▸ **ACTIVITY**
The answer must be every line from the entries below that contains "epsc".

▸ **RECORDS PROVIDED**

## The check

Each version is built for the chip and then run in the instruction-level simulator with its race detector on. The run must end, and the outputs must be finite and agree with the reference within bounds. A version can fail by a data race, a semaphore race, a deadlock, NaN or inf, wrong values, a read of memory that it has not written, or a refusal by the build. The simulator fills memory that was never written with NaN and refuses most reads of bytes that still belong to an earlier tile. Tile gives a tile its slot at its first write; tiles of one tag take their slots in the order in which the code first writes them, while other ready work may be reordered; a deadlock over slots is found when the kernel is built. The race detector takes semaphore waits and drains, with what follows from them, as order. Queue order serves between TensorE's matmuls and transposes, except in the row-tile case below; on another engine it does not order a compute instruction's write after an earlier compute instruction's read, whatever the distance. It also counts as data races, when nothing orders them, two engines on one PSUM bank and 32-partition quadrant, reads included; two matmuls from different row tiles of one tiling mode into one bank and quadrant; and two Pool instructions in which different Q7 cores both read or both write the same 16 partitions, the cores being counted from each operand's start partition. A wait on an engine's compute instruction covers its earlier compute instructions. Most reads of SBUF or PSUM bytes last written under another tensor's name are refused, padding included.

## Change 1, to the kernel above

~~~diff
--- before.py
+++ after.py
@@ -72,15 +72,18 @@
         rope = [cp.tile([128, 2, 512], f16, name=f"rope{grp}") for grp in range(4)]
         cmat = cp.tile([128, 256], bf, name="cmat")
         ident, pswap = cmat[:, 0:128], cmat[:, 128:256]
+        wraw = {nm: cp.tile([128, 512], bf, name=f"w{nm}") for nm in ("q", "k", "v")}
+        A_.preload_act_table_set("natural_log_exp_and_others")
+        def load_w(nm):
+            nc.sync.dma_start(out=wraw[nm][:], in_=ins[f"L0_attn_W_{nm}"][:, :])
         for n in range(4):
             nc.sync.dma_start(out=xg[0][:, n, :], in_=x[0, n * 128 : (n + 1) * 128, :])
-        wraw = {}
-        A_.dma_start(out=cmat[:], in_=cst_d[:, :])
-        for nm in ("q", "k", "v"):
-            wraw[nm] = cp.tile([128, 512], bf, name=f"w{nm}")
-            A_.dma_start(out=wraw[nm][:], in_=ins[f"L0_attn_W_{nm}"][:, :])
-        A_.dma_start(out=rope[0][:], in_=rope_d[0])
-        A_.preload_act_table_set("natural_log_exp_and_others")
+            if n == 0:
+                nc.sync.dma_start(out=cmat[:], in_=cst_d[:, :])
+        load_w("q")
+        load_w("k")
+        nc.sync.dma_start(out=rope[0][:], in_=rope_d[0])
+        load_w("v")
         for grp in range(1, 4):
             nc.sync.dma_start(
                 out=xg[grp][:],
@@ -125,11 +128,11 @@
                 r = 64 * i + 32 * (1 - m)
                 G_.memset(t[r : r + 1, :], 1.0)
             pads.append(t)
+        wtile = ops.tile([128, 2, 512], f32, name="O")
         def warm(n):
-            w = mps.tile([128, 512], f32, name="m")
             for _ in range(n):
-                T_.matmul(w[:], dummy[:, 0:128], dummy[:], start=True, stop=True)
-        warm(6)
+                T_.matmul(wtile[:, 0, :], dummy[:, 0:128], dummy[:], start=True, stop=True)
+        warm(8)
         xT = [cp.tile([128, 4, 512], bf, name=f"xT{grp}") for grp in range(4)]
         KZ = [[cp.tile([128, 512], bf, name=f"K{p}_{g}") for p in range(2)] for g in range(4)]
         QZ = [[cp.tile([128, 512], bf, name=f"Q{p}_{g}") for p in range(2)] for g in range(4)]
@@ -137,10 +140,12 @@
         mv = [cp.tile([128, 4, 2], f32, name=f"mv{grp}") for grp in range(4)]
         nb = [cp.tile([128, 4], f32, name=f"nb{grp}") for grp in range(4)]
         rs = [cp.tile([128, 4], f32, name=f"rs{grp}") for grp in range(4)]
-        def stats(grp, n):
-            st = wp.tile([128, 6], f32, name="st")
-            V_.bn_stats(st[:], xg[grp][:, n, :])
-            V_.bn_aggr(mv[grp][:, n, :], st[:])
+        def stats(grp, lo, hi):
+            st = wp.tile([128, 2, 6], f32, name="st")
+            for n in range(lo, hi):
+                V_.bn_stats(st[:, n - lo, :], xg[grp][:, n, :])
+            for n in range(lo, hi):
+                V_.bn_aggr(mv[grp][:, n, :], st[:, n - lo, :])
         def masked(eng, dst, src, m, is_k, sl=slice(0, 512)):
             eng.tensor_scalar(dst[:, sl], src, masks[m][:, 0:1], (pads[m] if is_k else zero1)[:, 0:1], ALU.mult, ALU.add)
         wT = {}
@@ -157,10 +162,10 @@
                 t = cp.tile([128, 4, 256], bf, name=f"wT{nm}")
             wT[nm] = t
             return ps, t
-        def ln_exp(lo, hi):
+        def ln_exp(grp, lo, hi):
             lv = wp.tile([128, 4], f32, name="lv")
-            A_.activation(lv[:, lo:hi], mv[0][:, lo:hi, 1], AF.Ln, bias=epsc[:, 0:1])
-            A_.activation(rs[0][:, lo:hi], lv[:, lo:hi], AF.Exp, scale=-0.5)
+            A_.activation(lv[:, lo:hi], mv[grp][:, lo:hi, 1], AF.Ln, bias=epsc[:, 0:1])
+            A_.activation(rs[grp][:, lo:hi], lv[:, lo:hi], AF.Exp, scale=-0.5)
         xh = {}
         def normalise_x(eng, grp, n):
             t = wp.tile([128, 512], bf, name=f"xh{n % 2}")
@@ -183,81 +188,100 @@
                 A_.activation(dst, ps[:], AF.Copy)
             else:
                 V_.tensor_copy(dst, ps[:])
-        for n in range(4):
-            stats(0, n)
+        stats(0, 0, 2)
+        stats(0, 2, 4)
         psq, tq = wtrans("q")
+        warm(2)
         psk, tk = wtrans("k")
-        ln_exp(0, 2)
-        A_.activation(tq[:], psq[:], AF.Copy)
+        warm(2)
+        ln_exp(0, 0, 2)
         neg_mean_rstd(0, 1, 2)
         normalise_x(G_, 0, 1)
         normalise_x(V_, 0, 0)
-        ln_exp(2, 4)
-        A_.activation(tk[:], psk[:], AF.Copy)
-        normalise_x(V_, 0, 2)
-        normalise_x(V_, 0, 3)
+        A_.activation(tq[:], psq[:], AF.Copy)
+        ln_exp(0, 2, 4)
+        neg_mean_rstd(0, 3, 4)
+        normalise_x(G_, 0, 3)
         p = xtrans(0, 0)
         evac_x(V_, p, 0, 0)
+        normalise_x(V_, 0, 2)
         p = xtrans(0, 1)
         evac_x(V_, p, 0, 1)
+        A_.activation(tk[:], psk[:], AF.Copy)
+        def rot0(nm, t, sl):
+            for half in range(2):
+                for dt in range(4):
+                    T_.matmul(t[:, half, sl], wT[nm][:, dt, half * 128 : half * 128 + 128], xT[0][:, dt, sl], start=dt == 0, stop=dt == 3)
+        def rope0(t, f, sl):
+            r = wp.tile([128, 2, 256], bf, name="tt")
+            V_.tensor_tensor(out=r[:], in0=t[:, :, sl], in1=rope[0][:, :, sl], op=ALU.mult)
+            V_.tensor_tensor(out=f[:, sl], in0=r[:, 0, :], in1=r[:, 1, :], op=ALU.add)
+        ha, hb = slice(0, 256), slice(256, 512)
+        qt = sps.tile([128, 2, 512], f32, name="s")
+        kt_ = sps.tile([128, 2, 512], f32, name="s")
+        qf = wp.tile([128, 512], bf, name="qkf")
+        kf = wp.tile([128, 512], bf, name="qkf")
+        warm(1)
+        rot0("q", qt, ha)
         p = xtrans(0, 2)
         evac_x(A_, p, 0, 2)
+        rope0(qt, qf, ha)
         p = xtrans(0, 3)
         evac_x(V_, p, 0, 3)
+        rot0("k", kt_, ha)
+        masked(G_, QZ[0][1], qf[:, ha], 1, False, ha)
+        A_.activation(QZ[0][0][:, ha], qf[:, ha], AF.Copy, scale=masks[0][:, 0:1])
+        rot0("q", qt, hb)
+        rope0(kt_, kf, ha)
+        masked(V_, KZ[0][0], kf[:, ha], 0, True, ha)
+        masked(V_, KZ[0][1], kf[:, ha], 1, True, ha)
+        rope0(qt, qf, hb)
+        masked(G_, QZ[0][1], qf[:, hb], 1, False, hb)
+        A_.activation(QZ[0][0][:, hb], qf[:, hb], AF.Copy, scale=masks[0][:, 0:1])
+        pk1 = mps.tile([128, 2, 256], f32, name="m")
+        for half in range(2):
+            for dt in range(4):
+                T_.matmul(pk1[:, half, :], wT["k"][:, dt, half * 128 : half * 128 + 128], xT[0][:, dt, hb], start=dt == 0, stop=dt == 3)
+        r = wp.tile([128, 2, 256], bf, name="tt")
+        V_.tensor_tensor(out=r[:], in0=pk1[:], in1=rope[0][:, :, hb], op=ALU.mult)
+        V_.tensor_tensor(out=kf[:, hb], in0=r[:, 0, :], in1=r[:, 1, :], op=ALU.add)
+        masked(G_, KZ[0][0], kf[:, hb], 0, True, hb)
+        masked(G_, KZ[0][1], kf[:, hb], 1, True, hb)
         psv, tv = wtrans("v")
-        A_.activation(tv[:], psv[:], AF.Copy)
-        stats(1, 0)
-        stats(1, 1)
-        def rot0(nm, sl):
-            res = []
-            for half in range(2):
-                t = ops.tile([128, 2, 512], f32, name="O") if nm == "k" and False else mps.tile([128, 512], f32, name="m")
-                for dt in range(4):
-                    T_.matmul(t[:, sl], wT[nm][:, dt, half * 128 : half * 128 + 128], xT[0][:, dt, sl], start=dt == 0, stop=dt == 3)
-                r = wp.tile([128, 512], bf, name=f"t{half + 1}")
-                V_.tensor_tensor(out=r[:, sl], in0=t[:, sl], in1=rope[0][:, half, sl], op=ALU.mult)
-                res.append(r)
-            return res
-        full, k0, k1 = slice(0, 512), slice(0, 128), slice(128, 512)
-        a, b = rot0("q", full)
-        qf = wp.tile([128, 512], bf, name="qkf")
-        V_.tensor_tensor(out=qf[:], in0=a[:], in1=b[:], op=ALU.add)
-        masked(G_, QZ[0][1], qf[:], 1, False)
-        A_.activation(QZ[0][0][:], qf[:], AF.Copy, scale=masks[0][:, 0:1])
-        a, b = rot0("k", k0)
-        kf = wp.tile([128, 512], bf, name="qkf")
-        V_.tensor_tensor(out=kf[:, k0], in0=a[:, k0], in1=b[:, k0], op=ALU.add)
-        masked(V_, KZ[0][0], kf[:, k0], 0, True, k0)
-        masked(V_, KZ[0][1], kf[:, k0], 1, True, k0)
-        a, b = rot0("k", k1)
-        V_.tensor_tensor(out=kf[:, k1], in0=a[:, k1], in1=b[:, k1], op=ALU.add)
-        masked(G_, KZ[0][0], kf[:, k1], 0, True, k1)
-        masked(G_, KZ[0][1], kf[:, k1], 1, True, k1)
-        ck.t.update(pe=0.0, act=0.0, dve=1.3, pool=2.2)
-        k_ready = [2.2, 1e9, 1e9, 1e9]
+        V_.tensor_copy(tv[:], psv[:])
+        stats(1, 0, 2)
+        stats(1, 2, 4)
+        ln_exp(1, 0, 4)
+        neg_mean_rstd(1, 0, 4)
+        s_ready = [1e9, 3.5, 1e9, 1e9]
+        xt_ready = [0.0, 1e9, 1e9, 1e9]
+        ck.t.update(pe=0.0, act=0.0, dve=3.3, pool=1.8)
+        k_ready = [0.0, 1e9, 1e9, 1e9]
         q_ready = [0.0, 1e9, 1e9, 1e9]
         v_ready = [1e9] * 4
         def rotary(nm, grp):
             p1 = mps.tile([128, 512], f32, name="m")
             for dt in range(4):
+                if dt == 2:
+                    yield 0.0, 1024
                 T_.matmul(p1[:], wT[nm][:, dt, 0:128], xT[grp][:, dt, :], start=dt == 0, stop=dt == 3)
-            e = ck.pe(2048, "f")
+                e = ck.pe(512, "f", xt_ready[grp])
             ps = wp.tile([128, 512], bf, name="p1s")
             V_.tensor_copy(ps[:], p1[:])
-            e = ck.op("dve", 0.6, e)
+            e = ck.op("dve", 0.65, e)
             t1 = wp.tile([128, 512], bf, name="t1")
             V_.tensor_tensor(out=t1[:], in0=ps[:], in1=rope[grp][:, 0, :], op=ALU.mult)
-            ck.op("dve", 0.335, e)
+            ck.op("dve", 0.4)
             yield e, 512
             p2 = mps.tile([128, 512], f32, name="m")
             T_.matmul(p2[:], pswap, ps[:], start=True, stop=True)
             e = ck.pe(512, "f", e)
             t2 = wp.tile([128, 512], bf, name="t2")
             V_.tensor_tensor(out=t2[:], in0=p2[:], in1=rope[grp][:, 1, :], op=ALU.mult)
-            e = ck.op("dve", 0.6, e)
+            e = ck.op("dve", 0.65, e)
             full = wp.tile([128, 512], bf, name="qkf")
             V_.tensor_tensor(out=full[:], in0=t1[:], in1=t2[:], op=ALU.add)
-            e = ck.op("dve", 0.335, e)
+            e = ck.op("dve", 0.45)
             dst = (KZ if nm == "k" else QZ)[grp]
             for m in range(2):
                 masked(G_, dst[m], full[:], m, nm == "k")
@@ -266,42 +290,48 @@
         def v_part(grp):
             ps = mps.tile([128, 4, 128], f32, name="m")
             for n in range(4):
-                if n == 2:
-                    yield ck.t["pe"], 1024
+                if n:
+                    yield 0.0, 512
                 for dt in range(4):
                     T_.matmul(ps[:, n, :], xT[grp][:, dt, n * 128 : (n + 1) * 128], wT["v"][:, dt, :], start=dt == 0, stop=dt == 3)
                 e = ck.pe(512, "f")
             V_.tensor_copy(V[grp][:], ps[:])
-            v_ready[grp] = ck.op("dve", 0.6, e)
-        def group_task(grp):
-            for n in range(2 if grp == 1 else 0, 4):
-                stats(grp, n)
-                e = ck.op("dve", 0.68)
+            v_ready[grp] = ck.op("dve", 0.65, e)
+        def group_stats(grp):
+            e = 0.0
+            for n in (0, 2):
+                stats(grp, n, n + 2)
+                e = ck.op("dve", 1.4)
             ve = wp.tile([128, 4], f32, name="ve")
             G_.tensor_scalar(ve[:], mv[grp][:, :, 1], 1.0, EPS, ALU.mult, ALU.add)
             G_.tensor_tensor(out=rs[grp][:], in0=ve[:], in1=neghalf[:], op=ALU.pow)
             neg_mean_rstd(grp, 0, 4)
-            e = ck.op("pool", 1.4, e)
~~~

▸ **TASK RESULT**
-            A_.activation(lv[:, lo:hi], mv[0][:, lo:hi, 1], AF.Ln, bias=epsc[:, 0:1])
+            A_.activation(lv[:, lo:hi], mv[grp][:, lo:hi, 1], AF.Ln, bias=epsc[:, 0:1])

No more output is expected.